Os resultados demonstrando baixa aversão a animais pouco apreciados pode ser interessante, mas provavelmente representa um viés, já que os respondentes são seguidores de páginas que, entre outras coisas, fazem um trabalho de desmistificação desses animais. Por outro lado, soa relevante aparecerem médias tão baixas de aversão em relação a bichos pouco conhecidos e apreciados, num corpus onde a maioria dos participantes não atua ou possui formação em Ciências Biológicas. Para averiguar a influência de um possível viés relacionado à ocupação dos respondentes, foi realizada uma análise comparando as opiniões dos respondentes inseridos, em formação ou atuação profissional, e não inseridos nas Ciências Biológicas. Os resultados obtidos mostraram que não houve diferença significativa entre os dois grupos em relação às suas aversões aos animais citados.

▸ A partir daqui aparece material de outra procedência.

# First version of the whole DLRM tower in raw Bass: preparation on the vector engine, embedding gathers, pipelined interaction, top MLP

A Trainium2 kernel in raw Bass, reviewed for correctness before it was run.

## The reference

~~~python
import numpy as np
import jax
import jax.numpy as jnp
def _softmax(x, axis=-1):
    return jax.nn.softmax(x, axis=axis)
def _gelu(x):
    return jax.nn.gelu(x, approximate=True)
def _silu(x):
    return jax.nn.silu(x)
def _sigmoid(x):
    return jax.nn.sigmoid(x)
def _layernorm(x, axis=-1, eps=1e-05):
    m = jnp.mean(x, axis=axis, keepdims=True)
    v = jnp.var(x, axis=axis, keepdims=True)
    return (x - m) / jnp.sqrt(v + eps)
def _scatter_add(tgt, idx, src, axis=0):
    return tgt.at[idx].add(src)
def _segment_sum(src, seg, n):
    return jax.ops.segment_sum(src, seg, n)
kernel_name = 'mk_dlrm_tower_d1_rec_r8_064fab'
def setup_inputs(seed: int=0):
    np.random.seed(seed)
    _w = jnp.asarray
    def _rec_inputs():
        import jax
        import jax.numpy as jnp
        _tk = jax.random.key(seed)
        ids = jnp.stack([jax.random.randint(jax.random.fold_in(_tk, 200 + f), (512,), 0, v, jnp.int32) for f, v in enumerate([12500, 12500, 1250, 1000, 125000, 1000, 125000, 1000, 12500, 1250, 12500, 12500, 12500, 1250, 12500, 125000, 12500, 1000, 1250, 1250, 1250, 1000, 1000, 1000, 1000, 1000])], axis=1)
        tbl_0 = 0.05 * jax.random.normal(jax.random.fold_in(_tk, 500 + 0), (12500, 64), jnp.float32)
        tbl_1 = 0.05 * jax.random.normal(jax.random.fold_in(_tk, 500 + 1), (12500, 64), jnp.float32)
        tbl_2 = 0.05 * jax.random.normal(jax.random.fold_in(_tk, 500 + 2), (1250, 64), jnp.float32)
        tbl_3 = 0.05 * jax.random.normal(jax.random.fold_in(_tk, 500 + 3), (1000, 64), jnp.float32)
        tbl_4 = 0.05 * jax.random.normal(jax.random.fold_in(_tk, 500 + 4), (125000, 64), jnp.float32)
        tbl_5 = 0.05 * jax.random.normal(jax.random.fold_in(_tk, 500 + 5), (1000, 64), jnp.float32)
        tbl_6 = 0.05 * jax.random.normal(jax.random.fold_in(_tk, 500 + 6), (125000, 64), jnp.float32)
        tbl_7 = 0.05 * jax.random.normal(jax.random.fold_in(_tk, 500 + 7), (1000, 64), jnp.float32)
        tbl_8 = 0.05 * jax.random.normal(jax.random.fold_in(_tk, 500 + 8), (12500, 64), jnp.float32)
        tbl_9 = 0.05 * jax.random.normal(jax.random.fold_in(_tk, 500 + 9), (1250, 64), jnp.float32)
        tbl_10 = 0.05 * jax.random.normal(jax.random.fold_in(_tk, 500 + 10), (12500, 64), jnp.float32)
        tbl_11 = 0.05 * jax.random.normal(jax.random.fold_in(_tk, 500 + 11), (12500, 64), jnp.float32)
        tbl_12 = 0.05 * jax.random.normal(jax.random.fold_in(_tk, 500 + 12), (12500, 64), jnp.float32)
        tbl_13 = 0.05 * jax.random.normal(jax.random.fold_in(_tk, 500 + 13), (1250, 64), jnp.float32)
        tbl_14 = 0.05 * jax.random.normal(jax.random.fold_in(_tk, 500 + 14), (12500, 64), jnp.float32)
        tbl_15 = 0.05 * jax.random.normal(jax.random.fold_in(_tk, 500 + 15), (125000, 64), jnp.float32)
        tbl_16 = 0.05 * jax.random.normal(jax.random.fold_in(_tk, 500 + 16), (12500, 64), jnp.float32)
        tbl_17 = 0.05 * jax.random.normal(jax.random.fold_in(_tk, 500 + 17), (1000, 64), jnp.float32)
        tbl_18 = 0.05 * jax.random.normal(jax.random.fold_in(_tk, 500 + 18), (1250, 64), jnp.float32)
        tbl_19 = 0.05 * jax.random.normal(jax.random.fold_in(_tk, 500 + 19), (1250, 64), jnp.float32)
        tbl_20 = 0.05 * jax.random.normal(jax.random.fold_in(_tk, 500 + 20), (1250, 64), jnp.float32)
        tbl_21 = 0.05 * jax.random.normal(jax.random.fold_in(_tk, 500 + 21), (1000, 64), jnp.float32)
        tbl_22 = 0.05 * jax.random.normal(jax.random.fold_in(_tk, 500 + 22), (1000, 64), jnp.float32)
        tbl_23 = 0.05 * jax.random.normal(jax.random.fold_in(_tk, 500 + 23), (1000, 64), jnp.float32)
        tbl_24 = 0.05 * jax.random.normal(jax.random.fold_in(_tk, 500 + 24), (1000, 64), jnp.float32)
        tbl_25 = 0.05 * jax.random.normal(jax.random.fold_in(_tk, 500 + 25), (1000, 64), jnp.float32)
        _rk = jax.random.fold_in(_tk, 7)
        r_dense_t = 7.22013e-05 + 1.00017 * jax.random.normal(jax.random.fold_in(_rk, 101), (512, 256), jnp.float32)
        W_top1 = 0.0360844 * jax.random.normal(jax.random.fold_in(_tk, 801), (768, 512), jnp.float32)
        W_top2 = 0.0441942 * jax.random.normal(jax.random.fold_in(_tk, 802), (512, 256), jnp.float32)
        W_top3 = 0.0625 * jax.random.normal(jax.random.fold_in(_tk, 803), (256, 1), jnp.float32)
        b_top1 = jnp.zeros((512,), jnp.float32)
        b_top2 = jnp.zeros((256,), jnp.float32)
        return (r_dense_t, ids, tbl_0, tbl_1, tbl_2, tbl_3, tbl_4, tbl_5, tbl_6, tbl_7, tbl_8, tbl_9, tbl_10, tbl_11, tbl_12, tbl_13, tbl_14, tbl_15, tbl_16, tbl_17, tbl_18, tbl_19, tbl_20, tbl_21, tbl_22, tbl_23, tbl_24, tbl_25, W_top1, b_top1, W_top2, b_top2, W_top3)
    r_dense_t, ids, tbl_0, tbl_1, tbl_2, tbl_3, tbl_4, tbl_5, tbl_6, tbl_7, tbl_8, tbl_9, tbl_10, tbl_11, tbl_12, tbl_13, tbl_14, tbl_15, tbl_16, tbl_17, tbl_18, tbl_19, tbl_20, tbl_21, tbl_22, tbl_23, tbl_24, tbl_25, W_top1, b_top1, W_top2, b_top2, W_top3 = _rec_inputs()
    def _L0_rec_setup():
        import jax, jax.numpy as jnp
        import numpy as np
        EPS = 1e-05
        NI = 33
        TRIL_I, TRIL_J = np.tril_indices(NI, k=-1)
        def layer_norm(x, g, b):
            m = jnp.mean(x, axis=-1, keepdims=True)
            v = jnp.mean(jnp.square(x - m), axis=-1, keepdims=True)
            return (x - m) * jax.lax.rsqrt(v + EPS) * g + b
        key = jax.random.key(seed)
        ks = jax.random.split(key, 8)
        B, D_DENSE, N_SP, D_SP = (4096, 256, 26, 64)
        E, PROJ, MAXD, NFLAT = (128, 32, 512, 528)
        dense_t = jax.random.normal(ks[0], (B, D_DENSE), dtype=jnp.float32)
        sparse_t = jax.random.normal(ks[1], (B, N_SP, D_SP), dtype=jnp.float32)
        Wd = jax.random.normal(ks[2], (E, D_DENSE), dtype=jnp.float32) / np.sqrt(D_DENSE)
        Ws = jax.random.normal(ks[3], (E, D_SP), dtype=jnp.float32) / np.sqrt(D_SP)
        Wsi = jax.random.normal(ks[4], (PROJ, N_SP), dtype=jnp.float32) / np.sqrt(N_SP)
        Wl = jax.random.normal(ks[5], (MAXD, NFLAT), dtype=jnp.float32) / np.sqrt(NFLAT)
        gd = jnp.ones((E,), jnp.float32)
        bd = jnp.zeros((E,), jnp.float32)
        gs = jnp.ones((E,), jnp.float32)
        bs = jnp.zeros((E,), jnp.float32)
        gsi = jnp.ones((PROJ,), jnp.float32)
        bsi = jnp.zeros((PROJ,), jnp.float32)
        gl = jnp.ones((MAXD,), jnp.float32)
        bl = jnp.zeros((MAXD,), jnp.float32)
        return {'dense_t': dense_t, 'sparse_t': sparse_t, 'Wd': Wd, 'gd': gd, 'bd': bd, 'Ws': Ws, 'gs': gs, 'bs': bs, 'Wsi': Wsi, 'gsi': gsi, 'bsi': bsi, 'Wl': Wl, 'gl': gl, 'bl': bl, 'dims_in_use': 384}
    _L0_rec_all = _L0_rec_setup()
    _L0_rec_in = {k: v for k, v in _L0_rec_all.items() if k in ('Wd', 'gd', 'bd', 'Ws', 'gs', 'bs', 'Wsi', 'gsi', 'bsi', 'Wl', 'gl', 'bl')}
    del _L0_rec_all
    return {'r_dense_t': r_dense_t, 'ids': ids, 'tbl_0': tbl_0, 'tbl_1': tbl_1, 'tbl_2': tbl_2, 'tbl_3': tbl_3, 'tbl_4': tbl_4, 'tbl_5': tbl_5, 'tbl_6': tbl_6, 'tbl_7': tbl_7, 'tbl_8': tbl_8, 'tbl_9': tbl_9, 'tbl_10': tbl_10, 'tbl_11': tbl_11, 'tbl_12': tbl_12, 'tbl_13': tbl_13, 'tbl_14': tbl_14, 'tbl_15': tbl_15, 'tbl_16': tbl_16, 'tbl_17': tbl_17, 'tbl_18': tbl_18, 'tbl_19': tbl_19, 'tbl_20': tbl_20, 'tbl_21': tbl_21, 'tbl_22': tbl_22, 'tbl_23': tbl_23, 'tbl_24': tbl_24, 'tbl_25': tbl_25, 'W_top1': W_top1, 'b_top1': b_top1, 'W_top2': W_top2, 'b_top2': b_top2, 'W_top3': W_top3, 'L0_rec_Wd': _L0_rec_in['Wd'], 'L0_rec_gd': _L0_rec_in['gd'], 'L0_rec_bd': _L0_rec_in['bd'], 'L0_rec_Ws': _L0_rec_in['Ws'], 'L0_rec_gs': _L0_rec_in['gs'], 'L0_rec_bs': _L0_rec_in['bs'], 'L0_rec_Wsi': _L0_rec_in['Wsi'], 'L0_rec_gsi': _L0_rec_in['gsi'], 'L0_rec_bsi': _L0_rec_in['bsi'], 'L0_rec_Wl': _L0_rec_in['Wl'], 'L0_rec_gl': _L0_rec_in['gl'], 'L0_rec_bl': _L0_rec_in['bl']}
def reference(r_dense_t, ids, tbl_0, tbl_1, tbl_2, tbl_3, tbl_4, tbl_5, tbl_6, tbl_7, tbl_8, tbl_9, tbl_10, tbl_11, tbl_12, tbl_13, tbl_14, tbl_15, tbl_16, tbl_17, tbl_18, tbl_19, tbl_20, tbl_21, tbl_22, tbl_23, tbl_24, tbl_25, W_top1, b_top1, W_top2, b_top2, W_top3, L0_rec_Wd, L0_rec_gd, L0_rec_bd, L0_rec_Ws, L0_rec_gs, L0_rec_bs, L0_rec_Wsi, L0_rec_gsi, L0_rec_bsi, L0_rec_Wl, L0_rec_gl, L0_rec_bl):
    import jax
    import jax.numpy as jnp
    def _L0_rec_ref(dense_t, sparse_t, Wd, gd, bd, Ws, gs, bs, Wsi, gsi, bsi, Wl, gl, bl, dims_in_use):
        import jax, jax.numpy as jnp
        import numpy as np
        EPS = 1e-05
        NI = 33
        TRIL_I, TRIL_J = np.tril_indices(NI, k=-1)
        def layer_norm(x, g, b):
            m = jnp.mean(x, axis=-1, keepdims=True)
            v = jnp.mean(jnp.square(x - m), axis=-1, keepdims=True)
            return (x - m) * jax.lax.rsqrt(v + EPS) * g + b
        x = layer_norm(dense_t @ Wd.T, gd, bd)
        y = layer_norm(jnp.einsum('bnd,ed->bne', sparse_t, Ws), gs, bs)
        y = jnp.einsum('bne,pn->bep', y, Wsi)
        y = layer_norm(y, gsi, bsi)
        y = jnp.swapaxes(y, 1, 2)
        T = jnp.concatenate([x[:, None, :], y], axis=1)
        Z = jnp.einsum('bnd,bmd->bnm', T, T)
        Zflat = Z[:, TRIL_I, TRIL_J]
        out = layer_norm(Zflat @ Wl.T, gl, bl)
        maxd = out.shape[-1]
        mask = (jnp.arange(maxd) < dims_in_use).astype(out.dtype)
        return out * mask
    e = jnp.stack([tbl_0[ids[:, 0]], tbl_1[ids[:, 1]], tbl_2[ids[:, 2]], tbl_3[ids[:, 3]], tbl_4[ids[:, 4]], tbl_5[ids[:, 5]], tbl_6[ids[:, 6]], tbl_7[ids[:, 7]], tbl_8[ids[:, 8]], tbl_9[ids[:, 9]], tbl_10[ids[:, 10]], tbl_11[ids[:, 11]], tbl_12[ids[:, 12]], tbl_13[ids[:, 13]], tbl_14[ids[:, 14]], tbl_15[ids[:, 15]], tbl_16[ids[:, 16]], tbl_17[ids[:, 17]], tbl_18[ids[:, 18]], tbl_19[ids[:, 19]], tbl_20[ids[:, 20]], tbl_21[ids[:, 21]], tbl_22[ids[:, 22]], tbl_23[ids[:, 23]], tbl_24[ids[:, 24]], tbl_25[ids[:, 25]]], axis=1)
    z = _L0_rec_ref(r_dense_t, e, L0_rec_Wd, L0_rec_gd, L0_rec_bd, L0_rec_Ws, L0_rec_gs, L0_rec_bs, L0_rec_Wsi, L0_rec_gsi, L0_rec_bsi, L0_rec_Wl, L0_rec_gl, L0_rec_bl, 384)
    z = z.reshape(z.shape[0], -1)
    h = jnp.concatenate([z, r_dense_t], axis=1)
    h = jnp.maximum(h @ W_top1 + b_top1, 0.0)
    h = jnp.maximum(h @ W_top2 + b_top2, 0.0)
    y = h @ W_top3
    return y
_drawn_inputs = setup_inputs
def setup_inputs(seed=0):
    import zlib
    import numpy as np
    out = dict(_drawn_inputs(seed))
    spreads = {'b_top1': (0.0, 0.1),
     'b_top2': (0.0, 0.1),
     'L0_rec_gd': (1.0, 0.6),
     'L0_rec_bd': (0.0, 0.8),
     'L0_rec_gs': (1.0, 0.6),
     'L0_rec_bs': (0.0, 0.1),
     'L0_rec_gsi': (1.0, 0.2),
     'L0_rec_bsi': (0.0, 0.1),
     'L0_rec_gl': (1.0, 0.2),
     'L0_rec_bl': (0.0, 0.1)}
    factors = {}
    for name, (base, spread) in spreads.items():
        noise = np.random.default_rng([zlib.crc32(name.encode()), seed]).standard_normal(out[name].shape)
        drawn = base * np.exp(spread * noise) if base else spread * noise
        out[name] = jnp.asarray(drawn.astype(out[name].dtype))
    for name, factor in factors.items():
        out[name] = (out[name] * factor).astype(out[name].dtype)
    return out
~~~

4.4 Mudança de comportamento

Para entender se os participantes perceberam uma mudança no próprio comportamento a partir de seu contato com a Trupe Naturalista, foi perguntado se notaram uma diminuição em sua aversão a algum tipo de animal. A maioria (64%) dos respondentes declarou ter tido sua repulsa a algum animal ou grupo de animais reduzida (Tabela 6). Ao pedir que detalhassem quais animais passaram a ser mais estimados, os artrópodes apareceram com cerca de 75% das menções — percentual correspondente ao somatório das citações aos aracnídeos, insetos, miriápodes e outros grupos de artrópodes.

PIC
Tabela 6: Grupos de animais para os quais os respondentes afirmaram ter sua aversão reduzida por seguir a Trupe Naturalista. N = 167. Fonte: elaborado pelos autores.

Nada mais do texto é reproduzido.